Security teams could log into multiple security tools to attempt to pull together packet streams and stitch together conversations to see what happened. But, as with your buddy’s call, it’s laborious and, often, confounding. Even if security tools could see that half the flows were here, half were there, the amount of traffic (so much on networks today) begins to confuse them. A balance between asymmetric-routing advantages, and the improved security of symmetric routing, may be the answer.

Striking the Right Balance with Asymmetric Routing

The GigaSECURE Security Delivery Platform (SDP) helps organizations maintain the benefits of asymmetric routing without compromising security.

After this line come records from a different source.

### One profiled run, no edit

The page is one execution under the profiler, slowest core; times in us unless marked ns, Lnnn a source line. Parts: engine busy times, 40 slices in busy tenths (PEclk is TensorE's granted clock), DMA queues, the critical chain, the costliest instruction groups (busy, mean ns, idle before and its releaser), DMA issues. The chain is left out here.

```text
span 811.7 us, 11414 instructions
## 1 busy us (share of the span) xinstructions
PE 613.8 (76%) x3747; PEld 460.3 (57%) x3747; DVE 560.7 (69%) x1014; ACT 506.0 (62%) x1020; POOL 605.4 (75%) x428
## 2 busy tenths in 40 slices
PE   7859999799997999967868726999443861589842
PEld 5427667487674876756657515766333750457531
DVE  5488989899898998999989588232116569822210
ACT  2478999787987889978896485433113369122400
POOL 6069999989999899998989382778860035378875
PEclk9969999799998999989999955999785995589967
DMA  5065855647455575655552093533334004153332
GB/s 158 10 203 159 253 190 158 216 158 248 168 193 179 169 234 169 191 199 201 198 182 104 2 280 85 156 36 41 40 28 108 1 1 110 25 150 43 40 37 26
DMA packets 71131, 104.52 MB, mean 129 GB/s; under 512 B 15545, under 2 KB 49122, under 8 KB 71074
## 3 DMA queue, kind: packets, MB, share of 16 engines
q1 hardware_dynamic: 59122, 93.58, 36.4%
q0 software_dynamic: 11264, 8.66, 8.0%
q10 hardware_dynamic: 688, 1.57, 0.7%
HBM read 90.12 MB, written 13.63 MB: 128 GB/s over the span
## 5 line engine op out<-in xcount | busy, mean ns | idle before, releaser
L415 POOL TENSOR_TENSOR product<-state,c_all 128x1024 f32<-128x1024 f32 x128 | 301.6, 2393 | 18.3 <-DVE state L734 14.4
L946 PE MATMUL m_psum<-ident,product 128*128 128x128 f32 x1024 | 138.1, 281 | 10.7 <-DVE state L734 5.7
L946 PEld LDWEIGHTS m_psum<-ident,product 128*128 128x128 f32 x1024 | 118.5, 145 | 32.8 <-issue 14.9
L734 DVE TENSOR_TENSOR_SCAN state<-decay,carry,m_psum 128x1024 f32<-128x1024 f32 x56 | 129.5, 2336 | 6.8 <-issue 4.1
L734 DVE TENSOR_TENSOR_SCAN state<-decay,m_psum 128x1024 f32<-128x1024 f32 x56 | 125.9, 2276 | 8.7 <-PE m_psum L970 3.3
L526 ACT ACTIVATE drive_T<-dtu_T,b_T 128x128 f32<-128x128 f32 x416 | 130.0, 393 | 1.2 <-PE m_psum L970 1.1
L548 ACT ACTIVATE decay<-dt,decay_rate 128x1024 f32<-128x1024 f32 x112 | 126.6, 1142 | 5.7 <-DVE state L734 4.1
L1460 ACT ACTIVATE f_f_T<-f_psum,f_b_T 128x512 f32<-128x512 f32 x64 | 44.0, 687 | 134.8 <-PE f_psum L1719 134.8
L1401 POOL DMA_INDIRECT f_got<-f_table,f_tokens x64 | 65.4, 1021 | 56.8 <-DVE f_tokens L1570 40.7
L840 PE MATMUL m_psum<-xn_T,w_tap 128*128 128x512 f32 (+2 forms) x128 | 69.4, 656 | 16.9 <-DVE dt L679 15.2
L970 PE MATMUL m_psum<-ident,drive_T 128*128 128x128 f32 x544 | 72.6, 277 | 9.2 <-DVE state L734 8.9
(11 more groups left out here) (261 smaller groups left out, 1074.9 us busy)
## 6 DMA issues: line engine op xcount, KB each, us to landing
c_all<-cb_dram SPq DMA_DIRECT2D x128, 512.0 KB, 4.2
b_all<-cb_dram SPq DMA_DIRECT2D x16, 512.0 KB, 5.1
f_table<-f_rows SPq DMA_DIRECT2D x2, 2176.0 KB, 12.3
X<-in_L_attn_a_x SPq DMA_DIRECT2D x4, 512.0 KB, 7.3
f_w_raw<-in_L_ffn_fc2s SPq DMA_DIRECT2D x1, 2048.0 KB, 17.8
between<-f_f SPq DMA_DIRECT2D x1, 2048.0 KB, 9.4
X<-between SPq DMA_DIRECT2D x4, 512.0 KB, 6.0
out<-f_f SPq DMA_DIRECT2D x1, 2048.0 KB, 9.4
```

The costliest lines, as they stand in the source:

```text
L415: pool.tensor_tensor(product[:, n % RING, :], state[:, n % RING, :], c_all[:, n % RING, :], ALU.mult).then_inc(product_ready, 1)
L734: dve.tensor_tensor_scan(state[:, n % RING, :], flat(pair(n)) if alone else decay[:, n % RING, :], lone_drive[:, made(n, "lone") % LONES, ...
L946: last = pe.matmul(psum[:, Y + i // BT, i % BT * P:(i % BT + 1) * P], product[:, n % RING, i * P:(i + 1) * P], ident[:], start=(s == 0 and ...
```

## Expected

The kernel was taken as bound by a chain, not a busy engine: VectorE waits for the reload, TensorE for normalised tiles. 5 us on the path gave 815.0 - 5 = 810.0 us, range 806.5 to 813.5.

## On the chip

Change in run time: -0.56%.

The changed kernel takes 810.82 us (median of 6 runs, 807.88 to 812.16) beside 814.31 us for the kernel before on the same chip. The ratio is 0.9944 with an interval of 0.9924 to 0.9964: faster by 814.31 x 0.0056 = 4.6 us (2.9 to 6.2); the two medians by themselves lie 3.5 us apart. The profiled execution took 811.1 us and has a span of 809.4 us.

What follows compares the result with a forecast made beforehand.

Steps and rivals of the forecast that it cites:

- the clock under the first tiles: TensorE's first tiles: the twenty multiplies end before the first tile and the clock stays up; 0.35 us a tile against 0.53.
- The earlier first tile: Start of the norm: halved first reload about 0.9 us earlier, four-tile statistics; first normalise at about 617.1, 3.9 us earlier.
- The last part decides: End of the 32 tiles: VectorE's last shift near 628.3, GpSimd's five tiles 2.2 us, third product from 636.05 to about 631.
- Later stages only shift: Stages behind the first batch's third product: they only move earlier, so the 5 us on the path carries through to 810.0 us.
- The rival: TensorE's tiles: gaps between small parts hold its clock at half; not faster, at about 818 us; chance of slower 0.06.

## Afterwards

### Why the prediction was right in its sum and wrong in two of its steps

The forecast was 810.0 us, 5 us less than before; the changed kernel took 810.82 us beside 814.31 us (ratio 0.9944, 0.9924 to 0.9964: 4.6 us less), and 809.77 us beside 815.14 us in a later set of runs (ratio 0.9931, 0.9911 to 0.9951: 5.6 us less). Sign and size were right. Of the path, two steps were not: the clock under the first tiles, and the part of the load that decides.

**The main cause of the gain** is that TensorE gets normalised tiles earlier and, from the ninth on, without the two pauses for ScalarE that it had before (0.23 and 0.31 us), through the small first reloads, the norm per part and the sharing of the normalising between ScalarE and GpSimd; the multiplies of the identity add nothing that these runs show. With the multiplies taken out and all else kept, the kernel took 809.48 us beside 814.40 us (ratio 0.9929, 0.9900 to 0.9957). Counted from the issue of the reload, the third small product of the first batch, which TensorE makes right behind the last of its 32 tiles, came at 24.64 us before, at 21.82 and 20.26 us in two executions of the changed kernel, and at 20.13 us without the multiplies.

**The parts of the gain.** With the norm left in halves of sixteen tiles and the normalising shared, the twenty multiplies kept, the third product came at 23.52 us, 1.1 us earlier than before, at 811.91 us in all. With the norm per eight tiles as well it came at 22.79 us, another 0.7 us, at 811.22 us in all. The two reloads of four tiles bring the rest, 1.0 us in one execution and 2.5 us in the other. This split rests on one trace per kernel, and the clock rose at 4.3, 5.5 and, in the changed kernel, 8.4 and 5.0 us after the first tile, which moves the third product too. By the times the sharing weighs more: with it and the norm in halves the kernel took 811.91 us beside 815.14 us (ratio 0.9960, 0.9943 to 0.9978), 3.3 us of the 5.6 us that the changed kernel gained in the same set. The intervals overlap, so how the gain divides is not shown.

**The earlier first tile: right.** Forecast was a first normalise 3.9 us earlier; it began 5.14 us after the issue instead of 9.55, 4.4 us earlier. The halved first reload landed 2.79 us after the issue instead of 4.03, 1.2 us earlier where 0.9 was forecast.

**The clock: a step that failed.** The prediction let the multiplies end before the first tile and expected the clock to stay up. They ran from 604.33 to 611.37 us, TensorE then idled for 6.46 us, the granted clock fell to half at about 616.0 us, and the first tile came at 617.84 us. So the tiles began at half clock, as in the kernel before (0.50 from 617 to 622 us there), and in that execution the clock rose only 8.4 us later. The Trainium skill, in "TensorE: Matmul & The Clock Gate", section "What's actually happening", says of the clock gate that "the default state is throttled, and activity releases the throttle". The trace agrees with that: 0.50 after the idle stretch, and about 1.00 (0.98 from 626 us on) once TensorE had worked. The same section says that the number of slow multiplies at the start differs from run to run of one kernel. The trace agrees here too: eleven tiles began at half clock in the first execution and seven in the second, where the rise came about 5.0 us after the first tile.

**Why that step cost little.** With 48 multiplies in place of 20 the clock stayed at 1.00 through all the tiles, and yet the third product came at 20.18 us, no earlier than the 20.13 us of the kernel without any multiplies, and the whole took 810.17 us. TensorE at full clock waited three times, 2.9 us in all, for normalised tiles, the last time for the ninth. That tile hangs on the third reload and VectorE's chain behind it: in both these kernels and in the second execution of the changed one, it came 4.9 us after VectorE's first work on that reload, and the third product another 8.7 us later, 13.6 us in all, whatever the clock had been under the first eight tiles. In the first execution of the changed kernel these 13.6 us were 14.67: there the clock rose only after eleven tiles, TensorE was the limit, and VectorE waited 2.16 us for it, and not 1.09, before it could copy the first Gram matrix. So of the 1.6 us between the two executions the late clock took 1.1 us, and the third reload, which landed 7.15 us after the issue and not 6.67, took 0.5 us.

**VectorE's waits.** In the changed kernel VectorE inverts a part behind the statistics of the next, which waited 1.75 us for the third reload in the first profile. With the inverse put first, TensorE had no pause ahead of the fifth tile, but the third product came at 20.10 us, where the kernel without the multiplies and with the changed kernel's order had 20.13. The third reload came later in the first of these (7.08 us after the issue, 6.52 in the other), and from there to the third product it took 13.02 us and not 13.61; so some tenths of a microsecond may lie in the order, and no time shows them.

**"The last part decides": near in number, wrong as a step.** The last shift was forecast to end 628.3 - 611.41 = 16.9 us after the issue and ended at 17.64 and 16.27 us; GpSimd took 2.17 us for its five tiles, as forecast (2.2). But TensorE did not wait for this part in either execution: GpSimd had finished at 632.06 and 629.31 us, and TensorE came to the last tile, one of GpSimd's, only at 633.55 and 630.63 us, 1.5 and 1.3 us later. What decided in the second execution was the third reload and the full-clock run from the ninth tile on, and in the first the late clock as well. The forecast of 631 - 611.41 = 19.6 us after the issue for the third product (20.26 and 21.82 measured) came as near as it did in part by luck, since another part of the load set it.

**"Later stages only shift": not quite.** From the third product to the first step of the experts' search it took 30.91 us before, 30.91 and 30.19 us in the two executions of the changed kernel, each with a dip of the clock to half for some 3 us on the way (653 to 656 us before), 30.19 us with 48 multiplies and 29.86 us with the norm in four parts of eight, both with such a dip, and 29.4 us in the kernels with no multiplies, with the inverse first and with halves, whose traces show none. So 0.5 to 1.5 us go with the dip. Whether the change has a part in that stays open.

Tapped into all the right places in the network, the GigaSECURE SDP sees all traffic (regardless of its destination or the routers it traverses) and reassembles asymmetric conversations into a single stream that can be fed to any security tool. What’s more, it enables organizations to use fewer security solutions. For example, instead of a policy that demands two DDoS protection devices (one for the top floor router and one for the bottom floor router), an organization could attach a single DDoS tool to GigaSECURE and be able to receive all clean network flows.

Get the whole conversation with GigaSECURE to solve the asymmetric routing security problem.

Otherwise, you could wind up being the guy who helps spend $14M to deploy a slew of malware detection and next-gen firewalls that can’t prevent breaches because they can’t see all the traffic. Or worse, the guy who shows up to a Metallica concert in your Livin’ on a Spare bowling shirt.